Christine McVie y Stevie Nicks o cómo el pacto de dos amigas consiguió que Fleetwood Mac sobreviviera al caos, el sexismo y la cocaína

La compositora, teclista y cantante de Fleetwood Mac ha fallecido a los 79 años a causa de una corta enfermedad. Esta es la historia de su amistad con Stevie Nicks y de cómo juntas se sobrepusieron al drama y el exceso que trajo consigo la grabación de Rumours (1977), el emblemático disco de la banda que ambas compartieron con sus ex.
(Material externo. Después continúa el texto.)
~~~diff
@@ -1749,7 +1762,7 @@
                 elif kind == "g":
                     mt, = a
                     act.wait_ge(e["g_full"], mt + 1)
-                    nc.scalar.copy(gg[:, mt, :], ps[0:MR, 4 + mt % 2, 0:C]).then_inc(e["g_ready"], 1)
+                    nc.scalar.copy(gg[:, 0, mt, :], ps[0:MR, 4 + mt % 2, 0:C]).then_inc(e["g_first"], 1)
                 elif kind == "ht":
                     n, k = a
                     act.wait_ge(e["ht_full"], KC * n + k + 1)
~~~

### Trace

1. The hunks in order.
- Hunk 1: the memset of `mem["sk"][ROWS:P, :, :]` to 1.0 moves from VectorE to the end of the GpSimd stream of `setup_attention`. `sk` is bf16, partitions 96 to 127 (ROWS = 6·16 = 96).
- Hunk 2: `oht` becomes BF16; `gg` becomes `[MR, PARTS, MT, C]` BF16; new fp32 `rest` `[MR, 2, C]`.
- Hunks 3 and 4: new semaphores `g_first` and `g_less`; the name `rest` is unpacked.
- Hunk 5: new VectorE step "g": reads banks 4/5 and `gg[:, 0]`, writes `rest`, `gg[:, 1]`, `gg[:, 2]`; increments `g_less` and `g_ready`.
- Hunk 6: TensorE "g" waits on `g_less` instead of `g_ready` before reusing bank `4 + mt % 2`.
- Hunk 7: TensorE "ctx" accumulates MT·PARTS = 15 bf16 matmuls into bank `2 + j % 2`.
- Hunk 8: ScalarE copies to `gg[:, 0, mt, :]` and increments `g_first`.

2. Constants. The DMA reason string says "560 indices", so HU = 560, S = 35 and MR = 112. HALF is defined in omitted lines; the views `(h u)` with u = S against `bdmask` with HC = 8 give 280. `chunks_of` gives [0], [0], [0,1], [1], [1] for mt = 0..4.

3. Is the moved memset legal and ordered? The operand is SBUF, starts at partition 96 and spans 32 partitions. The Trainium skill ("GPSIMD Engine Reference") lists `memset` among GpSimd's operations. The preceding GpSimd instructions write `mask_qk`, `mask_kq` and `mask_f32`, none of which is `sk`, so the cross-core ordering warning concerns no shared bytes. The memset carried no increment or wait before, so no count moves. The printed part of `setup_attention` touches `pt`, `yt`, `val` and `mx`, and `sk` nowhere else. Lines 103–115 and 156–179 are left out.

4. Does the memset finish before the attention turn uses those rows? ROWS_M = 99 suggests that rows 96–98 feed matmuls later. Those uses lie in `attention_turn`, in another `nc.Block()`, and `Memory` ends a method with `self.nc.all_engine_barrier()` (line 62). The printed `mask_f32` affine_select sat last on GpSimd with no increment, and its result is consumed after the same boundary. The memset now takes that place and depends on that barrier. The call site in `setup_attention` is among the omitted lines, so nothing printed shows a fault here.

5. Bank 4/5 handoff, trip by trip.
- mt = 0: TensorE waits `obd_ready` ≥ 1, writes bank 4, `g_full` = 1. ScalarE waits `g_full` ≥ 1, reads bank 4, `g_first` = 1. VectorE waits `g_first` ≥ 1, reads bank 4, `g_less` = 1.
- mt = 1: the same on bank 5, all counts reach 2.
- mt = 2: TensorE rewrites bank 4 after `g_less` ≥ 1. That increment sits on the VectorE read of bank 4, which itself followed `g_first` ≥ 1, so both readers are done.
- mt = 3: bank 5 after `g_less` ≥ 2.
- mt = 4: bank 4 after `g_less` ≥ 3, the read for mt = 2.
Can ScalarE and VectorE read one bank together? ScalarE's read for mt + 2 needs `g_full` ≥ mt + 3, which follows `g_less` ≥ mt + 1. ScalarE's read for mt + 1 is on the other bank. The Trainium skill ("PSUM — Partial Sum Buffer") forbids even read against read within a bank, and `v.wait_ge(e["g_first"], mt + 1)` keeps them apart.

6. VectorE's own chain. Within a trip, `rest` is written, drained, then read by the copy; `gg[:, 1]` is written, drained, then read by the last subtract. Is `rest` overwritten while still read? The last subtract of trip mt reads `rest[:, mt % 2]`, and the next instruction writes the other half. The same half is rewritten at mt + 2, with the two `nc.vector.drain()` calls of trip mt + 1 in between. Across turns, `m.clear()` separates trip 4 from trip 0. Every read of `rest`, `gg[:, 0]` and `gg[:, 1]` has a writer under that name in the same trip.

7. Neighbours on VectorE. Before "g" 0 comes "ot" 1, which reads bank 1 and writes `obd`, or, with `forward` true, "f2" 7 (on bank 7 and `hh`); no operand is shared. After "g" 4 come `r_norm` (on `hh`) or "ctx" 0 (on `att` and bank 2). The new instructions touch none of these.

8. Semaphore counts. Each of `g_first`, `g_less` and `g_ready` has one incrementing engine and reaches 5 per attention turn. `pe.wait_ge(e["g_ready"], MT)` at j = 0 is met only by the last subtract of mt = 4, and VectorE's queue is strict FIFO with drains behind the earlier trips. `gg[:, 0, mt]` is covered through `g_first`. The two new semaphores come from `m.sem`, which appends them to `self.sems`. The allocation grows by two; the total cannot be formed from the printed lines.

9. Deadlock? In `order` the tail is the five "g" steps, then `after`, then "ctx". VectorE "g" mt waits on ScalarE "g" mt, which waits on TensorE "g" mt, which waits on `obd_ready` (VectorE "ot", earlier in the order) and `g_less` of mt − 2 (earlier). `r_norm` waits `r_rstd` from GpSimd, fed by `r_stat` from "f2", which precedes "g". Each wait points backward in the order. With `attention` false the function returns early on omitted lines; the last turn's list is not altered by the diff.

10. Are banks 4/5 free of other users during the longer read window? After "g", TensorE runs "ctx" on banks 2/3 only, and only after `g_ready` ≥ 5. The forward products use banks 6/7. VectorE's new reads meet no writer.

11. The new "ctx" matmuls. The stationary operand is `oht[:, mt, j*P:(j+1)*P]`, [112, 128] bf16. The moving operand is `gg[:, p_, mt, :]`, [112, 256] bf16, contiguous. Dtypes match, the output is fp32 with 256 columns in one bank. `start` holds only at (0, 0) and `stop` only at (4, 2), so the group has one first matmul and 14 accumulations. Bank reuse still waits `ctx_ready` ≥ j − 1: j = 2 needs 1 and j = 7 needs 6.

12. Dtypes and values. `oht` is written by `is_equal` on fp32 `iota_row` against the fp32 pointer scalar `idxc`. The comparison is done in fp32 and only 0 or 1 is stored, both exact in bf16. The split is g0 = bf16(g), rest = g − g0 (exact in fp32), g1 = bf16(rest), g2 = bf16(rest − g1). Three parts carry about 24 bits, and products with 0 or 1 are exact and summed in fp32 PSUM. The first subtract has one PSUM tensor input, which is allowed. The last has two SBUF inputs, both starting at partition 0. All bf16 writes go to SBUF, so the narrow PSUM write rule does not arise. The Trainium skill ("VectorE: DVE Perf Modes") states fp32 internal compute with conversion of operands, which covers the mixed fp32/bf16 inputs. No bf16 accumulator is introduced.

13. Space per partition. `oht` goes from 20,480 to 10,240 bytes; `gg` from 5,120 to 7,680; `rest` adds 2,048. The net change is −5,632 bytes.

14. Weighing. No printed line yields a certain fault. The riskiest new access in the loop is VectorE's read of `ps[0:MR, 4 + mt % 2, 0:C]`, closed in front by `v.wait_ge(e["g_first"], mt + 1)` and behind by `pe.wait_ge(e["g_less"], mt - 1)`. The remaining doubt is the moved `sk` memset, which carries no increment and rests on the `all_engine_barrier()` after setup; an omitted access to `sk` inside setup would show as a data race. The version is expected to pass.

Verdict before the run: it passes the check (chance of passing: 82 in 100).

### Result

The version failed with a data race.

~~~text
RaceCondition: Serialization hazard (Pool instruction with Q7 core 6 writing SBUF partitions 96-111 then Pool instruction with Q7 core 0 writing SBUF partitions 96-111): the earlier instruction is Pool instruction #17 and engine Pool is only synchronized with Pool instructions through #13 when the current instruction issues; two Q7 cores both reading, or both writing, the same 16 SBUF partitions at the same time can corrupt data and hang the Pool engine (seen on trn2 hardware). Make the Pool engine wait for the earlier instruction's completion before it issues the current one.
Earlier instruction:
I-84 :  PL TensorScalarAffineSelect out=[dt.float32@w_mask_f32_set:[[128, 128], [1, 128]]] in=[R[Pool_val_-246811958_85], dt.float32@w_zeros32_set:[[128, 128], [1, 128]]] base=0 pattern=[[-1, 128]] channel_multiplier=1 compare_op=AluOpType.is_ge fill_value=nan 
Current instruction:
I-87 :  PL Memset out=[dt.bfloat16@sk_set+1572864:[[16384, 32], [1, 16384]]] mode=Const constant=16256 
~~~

Christine McVie y Stevie Nicks en una imagen de 2018. Foto: Getty

“Hay otra chica involucrada. Vas a tener que conocerla y ver si te gusta”. Esas fueron las palabras del batería Mick Fleetwood a Christine McVie, la icónica teclista de Fleetwood Mac que fallecía el pasado 30 de noviembre, cuando en 1975 la banda buscaba nuevo guitarrista. Lindsey Buckingham, principal candidato para esta nueva formación, solo se incorporaría al grupo de raíces británicas que conformaban entonces Mick y el matrimonio McVie (John y Christine) si lo hacía con él su entonces pareja artística y sentimental, Stevie Nicks. En la insinuación del batería a Christine estaban contenidos los clichés y el sexismo de la industria musical de entonces. Dentro de un espacio de aplastante mayoría masculina, la idea de dos mujeres talentosas (ambas compositoras y cantantes) que no se conocían compartiendo escenario parecía potencialmente peligrosa para algunos, pero no en absoluto para las implicadas. Su alianza y apoyo mutuo combatiendo los egos y desencuentros con los que pronto acabarían siendo sus ex las salvaron a ellas y a la propia banda del caos que se desató con Rumours (1977). El nombre del álbum con el que hicieron historia –uno de los más vendidos del mundo, con alrededor 45 millones de copias–, responde a la cantidad de titulares sobre los dramas sentimentales y el reguero de alcohol y cocaína que condimentaron sus diez meses de grabación en Sausalito, California.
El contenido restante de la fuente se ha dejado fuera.